Sumo versus the piracy of sound-bites

5th October 2007 at 01:00
What do pirates learn at pirate school? Answer: the three Aar, Aars.

I heard this joke on BBC Radio 2 the other day. So simple, so poor that it was instantly memorable. I then began to realise how political sound-bites have the same effect.

Politicians are always looking for short, snappy, memorable phrases that will convey a winning policy or mood to the electorate.

Well, I for one don't think it's OK because they often reduce very complex problems to trite solutions. When New Labour unleashed upon us that behemoth of soundbites, "education, education, education", it managed to convey a sense of priority that meant many things to many people but ultimately many of them must have been disappointed with the results. We have witnessed the same crass sound-bite approach from the Scottish National Party with its policy of smaller class sizes and, now that it is in government, its contradictions and weaknesses are being exposed.

The policy originated when Mike Russell was the SNP's education spokesman and John Swinney was leader. Mr Russell is many things, but a fool is not usually one of them. He identified smaller class numbers as having a grounding in some educational research, albeit disputed. He could therefore claim it worked. More importantly, it offered the benefit of requiring more teachers, and was thus favoured by the Educational Institute of Scotland.

Using a Sumo-like throw to turn the weight of the EIS against Labour was clever (and fun).

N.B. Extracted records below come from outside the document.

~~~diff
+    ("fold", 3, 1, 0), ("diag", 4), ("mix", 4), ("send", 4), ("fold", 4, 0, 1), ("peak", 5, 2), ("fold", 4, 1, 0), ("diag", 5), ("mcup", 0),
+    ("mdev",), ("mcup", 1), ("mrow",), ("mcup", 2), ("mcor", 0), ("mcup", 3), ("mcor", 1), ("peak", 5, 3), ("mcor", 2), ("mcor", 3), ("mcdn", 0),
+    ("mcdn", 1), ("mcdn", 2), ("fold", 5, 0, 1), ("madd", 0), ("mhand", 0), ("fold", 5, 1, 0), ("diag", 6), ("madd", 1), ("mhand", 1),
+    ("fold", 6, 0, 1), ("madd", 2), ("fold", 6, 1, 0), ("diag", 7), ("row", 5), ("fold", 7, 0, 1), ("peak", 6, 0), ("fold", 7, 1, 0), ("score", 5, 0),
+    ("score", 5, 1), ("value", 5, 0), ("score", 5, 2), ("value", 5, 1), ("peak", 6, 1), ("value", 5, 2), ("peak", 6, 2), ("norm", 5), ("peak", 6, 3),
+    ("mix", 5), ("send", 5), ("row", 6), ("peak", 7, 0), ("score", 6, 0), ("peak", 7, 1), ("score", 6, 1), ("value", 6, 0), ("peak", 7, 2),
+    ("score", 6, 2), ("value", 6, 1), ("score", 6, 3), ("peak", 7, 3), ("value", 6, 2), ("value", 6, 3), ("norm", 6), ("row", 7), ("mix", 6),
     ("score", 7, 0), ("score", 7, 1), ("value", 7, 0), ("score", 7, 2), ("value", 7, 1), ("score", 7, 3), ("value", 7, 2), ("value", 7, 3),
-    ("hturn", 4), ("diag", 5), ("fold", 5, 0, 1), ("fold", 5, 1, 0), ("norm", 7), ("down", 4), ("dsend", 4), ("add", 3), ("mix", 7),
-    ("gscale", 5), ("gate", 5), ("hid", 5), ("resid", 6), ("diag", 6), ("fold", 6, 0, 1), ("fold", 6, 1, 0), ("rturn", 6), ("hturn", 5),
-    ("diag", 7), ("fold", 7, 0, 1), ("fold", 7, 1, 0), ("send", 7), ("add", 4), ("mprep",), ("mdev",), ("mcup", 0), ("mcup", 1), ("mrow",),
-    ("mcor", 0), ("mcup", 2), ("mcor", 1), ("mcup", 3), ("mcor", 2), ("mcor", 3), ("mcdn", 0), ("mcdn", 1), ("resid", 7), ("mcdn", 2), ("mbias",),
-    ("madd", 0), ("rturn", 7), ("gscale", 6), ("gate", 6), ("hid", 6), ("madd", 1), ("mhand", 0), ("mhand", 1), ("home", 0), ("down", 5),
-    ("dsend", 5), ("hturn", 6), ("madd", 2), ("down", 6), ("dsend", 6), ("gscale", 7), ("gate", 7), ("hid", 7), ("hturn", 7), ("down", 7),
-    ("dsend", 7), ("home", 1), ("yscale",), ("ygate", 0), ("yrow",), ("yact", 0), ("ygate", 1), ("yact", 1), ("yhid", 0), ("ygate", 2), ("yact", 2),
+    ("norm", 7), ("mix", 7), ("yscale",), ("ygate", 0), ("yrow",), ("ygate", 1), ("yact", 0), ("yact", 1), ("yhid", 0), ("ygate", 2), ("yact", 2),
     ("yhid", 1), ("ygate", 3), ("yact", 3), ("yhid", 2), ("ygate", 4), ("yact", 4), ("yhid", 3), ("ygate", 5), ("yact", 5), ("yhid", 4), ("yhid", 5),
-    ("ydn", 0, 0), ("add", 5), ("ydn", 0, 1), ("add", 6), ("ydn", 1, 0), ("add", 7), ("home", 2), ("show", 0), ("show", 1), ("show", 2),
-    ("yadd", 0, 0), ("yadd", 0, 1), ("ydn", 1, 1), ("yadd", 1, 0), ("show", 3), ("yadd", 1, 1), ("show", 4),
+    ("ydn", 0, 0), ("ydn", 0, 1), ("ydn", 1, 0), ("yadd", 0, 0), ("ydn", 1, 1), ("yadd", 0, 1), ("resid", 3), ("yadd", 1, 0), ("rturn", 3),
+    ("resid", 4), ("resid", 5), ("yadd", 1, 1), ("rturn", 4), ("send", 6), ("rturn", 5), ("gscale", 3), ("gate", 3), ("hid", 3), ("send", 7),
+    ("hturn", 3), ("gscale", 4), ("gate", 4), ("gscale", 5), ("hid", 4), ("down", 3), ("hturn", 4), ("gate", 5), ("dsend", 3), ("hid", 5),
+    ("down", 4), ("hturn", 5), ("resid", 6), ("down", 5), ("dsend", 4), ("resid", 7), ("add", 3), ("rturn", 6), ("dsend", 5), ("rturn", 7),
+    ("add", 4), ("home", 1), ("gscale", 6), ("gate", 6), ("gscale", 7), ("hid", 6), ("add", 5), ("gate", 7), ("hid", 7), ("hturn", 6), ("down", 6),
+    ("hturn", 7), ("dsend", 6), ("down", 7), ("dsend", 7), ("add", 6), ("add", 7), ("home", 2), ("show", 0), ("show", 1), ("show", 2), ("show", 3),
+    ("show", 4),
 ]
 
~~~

It was also an easy panacea to pitch to parents. It was ideal for sound-bite politics. As the Tory education spokesman at the time, I thought the policy was flawed. Like so many past education policies, it assumed every school was the same: the same problems required the same solution.

Just before the 2003 elections, I commissioned research into the effects of the policy in Scotland. The findings were devastating, highlighting the extra classrooms and buildings that would be required. Some schools simply had no room to expand; indeed, some communities might need new schools.

The policy would not only require extra teachers but also new catchment area boundaries if it were to work effectively. At the very least, children who had become friends at nursery would be split up when previously they would have gone to the same school. Some infants could find they would not be able to go to the same school as siblings. What seemed a superficially attractive policy would have led to many parents being up in arms.

Mr Russell had costed the extra teachers, but capital resources were underfunded and that was before a proposed council tax freeze had been thought of. My research considered the effects of the policy in the seats of SNP politicians such as Mr Swinney and Roseanna Cunningham, and was set to be unleashed during the 2003 election.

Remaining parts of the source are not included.